Swiss academic and politician (born 1947)

Ruth Lüthi (née: Affolter; born 14 September 1947) is a Swiss academic and a former politician. She was a member of the Social Democratic Party and headed the public health and social affairs department of the Canton of Fribourg between 1991 and 2006. She was a member of the Council of the Fribourg Canton.

==Early life and education==
She was born in Grenchen, Switzerland, on 14 September 1947. She received her Ph.D. in psychology from the University of Bern in 1990.

==Career==
Following her graduation from university Lüthi worked as a teacher from 1967 to 1978. She was an assistant at the Psychological Institute of the University of Fribourg and then a research associate at the National Fund between 1979 and 1982. In the 1990–1991 academic year Lüthi joined the University of Bern where she worked as a lecturer.

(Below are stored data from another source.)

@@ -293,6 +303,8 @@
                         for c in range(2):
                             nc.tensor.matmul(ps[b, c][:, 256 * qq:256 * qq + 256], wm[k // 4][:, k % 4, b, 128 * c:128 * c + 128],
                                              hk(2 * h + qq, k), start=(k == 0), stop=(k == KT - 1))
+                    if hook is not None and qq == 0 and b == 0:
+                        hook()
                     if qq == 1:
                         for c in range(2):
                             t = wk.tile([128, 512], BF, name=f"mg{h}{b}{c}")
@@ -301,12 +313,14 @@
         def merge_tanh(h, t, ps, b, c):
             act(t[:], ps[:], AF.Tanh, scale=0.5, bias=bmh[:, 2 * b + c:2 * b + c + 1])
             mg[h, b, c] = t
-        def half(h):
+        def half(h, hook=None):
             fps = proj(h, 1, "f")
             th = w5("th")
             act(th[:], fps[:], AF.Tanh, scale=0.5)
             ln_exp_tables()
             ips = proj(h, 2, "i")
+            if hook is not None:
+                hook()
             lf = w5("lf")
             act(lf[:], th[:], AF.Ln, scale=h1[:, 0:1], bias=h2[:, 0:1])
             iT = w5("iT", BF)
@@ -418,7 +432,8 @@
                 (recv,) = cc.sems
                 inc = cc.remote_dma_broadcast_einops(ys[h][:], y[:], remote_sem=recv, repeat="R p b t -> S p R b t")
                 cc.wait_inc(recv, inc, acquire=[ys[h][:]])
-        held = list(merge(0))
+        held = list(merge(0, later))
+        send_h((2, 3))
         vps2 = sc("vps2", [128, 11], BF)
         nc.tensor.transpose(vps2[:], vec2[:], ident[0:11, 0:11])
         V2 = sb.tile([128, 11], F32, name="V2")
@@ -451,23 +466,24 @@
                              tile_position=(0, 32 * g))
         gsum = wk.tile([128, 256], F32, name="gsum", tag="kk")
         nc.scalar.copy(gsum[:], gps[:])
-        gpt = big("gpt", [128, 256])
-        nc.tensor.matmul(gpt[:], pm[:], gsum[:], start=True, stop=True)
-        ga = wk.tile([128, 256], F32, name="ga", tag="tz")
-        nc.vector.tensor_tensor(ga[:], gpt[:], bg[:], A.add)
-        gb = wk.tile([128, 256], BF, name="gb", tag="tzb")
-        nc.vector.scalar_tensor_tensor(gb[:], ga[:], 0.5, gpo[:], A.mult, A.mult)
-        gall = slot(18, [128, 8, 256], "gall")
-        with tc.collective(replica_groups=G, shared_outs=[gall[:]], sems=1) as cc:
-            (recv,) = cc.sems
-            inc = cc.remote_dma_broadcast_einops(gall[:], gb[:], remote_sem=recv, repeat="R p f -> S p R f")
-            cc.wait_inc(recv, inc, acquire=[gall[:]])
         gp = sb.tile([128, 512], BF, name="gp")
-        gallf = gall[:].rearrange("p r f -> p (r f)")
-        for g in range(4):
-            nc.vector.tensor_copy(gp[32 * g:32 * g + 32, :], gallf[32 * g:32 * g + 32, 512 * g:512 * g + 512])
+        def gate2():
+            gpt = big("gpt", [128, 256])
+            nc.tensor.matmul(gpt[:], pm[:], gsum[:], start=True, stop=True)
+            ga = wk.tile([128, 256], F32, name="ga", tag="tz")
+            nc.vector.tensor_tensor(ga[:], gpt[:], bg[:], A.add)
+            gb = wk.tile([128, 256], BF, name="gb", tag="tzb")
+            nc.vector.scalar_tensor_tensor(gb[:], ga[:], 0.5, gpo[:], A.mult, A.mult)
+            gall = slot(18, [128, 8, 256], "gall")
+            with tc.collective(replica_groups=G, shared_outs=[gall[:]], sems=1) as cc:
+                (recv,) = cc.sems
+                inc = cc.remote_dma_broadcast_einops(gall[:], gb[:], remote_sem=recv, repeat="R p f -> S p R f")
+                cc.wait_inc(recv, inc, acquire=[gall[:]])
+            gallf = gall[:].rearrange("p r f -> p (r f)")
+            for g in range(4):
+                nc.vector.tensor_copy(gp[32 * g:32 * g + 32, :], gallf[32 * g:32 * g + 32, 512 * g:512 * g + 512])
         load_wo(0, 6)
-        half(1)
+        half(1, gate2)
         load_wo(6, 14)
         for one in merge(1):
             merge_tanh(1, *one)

Lüthi was elected to the council of the Canton of Fribourg in 1982. She headed the Social Democratic Party in Fribourg between 1988 and 1991. She was named as the head of the public health and social affairs department in the Canton of Fribourg in 1991 and held post for 15 years until 2006. She was the president of Council of State of Fribourg for three terms in 1996, 2000 and 2005. She became a board member of the Swiss National Bank in 1999. She retired from politics in 2006. In April 2007 she was appointed president of the Federal AHV/IV Commission. The same year she was also made president of the Freiburg International Film Festival. She was the president of the Senate of the University of Freiburg until 2016.

==Personal life==
She was married to Ambros Lüthi who died in 2008. She has been living in Freiburg since 1973.